Building pentium optimized Debian packages

You might have noticed, if you are maintaining an older system, that it is not exactly obvious in Debian how one should go about building optimized versions of some frequently used executable packages (like gzip, libraries, bash, perl etc). There are various solutions like apt-build, pentium-builder, and apt-get source –compile, but none of these did what I wanted; allowed me to maintain a locally optimized package that is only replaced with a non optimized version by the package manager when necessary (not on every upgrade).

1. Change debian/control
Change the Package: line from Package: foo to Package: foo-586
Add Provides: foo Replaces: foo and Conflicts: foo lines (see why this should be done)
If any other packages have versioned dependencies on the foo package, instead of Conflicts: foo and Provides: foo, you will need to add another Package stanza for foo to build a versioned dummy package. Then make that dummy package Depends: foo-586

2. Change debian/rules
Make sure that the CFLAGS passed to configure include -mpentium or whatever options you need to compile optimized for your specific machine
Also, if the package builder uses debian/foo to refer to the package build directory in the script, you need to replace all occurrences of this with debian/foo-586. Better yet, replace them with debian/$(PACKAGE), define PACKAGE=foo-586 at the top, and submit a bug to improve the rules file.

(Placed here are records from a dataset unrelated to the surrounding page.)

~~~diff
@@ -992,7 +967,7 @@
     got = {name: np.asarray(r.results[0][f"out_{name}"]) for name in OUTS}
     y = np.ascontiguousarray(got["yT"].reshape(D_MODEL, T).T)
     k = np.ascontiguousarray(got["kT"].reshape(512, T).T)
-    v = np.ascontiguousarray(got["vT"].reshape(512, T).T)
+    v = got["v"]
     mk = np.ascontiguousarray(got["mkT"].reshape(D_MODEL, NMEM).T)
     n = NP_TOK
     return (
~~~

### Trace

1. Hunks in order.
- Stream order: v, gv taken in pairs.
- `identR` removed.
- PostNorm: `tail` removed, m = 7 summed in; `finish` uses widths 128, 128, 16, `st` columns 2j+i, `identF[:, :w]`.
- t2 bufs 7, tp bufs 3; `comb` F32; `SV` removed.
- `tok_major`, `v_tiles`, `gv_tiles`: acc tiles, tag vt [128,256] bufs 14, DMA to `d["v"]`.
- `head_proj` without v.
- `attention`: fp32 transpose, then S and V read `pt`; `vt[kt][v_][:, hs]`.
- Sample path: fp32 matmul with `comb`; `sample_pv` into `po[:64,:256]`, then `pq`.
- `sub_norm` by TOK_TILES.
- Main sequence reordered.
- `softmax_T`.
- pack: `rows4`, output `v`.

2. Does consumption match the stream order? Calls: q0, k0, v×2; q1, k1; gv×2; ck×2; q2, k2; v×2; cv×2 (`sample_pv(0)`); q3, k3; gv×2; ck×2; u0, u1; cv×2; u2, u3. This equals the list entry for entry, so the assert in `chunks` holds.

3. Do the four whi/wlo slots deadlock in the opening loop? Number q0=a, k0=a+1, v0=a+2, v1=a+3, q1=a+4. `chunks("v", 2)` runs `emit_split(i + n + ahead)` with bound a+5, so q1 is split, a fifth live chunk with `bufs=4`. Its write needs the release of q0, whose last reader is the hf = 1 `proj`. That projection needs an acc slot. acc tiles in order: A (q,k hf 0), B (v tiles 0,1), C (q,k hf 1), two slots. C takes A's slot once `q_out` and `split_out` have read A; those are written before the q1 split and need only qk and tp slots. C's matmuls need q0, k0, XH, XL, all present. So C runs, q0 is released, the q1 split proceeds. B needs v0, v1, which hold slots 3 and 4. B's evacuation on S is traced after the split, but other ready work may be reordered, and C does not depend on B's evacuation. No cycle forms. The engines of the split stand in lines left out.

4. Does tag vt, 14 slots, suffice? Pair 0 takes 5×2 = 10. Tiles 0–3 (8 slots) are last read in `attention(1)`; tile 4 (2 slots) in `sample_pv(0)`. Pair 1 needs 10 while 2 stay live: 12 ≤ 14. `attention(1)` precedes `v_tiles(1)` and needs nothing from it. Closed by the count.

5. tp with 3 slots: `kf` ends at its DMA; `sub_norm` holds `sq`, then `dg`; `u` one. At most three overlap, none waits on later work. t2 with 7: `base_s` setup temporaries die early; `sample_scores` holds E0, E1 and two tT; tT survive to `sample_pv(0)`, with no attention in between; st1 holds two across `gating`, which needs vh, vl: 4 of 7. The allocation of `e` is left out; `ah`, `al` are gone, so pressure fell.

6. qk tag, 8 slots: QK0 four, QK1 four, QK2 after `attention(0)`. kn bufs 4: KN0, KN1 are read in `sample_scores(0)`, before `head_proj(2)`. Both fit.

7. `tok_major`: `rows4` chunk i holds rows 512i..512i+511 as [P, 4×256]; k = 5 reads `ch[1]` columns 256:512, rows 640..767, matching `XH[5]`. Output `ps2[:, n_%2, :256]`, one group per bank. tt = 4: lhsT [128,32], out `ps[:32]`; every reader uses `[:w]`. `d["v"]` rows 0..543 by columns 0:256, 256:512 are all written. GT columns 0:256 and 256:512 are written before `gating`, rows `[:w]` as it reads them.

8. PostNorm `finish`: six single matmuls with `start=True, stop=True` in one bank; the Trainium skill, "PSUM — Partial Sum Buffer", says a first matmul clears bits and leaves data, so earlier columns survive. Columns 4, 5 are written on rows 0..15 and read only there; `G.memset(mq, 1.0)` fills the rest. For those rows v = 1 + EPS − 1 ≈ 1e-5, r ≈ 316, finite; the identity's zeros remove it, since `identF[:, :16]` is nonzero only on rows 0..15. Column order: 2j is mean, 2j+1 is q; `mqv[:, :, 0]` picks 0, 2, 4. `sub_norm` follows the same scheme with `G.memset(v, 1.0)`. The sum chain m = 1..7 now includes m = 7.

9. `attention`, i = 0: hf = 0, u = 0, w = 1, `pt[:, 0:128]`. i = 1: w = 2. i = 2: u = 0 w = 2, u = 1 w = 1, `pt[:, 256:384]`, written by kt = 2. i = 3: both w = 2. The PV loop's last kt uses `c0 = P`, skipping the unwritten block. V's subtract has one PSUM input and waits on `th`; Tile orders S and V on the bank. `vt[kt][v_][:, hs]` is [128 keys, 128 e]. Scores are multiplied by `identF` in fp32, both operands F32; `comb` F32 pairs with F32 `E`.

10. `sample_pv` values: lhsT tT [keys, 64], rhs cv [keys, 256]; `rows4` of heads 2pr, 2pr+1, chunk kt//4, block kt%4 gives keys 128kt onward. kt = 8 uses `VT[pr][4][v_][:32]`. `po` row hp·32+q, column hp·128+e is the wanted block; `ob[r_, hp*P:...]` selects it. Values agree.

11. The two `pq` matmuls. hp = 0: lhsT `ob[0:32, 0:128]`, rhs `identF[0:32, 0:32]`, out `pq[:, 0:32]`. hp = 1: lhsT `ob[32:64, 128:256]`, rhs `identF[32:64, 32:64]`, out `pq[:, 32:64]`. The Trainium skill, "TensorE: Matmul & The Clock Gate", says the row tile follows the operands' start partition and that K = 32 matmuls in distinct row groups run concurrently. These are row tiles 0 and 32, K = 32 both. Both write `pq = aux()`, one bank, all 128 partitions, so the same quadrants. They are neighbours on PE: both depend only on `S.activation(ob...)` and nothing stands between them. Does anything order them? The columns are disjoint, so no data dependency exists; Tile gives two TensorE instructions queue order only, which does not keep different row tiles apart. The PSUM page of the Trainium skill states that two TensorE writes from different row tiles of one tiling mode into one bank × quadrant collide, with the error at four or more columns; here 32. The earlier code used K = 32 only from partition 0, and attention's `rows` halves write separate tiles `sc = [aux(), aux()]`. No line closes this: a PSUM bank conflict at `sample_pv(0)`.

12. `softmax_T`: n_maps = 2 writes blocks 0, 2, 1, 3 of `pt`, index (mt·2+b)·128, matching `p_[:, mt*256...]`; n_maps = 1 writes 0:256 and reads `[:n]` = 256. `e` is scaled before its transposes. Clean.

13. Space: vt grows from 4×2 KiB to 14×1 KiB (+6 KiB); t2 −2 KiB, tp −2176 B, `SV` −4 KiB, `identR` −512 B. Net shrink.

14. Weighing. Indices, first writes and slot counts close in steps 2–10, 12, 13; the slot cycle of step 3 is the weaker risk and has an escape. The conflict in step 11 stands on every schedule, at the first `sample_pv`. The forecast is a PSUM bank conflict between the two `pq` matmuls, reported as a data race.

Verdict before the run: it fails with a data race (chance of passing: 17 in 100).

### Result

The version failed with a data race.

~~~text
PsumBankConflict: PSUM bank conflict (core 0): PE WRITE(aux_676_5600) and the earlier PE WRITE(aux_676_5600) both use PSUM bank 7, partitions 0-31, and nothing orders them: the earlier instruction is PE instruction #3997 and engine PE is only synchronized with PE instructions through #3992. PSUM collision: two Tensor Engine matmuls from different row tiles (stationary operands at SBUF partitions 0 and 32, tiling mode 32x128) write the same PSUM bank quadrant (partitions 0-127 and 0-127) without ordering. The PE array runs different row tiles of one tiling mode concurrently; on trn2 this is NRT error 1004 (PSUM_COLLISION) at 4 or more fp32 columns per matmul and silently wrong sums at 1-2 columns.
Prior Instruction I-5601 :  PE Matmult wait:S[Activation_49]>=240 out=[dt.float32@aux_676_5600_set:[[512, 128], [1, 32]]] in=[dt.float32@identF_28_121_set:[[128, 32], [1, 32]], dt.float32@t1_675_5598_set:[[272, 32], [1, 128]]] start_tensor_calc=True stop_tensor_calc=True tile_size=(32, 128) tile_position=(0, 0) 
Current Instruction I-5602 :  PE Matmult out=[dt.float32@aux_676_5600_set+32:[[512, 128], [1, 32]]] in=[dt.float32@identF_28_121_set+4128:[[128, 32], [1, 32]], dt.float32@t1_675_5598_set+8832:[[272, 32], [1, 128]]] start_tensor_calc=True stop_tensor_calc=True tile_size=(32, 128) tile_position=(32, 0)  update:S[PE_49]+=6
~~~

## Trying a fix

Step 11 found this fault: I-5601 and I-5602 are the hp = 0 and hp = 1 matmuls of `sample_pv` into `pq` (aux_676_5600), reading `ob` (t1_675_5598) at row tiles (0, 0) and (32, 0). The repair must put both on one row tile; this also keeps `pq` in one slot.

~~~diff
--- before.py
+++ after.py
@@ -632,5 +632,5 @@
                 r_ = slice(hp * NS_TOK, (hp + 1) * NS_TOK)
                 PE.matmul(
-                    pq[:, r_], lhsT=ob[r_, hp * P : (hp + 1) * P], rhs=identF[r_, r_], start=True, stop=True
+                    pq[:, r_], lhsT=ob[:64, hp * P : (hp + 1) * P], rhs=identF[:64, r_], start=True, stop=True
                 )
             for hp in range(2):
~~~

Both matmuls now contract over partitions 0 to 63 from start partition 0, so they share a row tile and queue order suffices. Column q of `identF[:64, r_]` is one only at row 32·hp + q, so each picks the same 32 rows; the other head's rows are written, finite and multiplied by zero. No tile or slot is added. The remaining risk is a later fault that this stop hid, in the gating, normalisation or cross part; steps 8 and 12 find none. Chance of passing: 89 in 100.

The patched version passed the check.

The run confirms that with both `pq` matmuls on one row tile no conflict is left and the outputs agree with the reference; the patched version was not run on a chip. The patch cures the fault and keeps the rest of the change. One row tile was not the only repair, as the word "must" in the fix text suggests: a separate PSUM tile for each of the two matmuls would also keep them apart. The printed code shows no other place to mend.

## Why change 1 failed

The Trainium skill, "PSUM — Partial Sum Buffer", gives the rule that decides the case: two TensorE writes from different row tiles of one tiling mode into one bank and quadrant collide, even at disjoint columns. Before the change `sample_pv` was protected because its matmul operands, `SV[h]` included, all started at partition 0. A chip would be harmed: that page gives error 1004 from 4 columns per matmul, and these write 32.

3. Rename debian control files
Anything like foo.dirs, foo.install, foo.lintian, foo.pre/post/inst/rm will have to be renamed to foo-586.dirs, etc. And any references in debian/rules will have to be updated to reflect that. (Again, $(PACKAGE) is handy.)

Then dpkg-buildpackage -rfakeroot and install the package. dpkg should automatically figure out what is to be done, but you may have to use –force-depends if you know exactly why dpkg is confused and not installing your package (hint: make sure your Provides: is correct).

Apt-get upgrade will not replace this package, but apt-get dist-upgrade may. You might want to add a line to the postrm script to notify you via email when the package has been replaced so that you know it is time to build a new one.